When CURLOPT_NOSIGNAL(3) is set to 1L, your application needs to deal
with the risk of a SIGPIPE (that at least the OpenSSL backend can
trigger). Note that setting CURLOPT_NOSIGNAL(3) to 0L does not work in a
threaded situation as there is a race condition where libcurl risks restoring
the former signal handler while another thread should still ignore it.
# Name resolving
The **gethostbyname** or **getaddrinfo** and other name resolving system
calls used by libcurl are provided by your operating system and must be thread
safe. It is important that libcurl can find and use thread safe versions of
these and other system calls, as otherwise it cannot function fully thread
safe. Some operating systems are known to have faulty thread
implementations. We have previously received problem reports on *BSD (at least
in the past, they may be working fine these days). Some operating systems that
are known to have solid and working thread support are Linux, Solaris and
Windows.
# curl_global_* functions
These functions are thread-safe since libcurl 7.84.0 if
curl_version_info(3) has the **CURL_VERSION_THREADSAFE** feature bit
set (most platforms).
If these functions are not thread-safe and you are using libcurl with multiple
threads it is especially important that before use you call
curl_global_init(3) or curl_global_init_mem(3) to explicitly
initialize the library and its dependents, rather than rely on the "lazy"

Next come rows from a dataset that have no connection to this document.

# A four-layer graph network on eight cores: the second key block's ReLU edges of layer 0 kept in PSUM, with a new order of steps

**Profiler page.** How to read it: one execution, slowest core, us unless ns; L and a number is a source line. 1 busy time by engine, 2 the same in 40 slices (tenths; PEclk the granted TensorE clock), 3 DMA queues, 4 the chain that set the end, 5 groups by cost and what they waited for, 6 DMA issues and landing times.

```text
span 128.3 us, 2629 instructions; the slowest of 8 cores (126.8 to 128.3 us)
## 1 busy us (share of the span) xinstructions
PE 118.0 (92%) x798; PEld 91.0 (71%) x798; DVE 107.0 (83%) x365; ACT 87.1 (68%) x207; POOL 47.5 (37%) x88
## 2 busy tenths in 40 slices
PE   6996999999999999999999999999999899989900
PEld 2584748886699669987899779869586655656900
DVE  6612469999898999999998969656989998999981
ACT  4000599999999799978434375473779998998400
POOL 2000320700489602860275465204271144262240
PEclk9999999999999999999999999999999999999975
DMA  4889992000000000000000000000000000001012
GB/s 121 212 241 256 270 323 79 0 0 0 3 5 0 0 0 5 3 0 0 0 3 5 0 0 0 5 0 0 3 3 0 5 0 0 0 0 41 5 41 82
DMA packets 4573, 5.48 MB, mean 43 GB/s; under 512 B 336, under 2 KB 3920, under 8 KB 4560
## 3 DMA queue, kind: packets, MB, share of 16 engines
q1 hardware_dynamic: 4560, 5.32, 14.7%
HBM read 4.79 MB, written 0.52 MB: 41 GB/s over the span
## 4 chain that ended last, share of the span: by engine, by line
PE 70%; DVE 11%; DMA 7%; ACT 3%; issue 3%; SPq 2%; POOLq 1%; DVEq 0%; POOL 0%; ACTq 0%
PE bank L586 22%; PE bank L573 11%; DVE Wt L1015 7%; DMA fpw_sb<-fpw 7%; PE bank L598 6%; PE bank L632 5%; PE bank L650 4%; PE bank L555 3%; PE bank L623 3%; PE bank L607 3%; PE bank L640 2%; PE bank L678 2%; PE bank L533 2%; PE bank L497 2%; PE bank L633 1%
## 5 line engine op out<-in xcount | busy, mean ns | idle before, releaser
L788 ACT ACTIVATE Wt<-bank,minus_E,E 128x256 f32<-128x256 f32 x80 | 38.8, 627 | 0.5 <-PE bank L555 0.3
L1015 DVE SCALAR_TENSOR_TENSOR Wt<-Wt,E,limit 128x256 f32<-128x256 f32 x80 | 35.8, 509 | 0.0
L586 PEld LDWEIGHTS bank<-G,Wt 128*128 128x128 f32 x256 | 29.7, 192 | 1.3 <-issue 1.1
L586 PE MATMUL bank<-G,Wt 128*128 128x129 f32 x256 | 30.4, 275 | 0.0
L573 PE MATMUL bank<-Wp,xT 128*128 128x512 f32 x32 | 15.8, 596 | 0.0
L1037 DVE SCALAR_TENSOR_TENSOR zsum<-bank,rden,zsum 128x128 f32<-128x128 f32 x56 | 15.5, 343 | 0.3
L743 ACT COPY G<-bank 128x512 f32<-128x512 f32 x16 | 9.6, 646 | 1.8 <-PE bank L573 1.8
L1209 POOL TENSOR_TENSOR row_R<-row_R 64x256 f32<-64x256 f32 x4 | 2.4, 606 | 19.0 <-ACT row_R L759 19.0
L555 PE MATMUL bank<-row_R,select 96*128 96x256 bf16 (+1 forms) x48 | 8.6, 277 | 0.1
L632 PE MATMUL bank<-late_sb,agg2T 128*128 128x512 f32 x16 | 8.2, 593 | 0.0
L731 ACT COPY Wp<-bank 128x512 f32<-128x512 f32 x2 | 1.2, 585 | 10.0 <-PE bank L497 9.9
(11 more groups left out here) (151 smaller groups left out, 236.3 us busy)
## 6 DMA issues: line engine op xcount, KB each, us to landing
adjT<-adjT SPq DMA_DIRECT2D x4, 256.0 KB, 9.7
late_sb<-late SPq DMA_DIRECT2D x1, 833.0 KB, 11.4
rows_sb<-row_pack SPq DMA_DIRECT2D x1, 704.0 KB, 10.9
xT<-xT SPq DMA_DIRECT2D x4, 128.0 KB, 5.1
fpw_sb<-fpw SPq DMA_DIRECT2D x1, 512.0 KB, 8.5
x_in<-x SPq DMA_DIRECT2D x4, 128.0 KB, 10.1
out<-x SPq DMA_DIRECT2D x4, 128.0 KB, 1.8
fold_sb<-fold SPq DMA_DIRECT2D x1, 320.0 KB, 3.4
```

fail-safe initialization that takes place the first time
curl_easy_init(3) is called. For an in-depth explanation refer to
libcurl(3) section **GLOBAL CONSTANTS**.
# Memory functions
These functions, provided either by your operating system or your own
replacements, must be thread safe. You can use curl_global_init_mem(3)
to set your own replacement memory functions.
# Non-safe functions
CURLOPT_DNS_USE_GLOBAL_CACHE(3) is not thread-safe.
curl_version_info(3) is not thread-safe before libcurl initialization.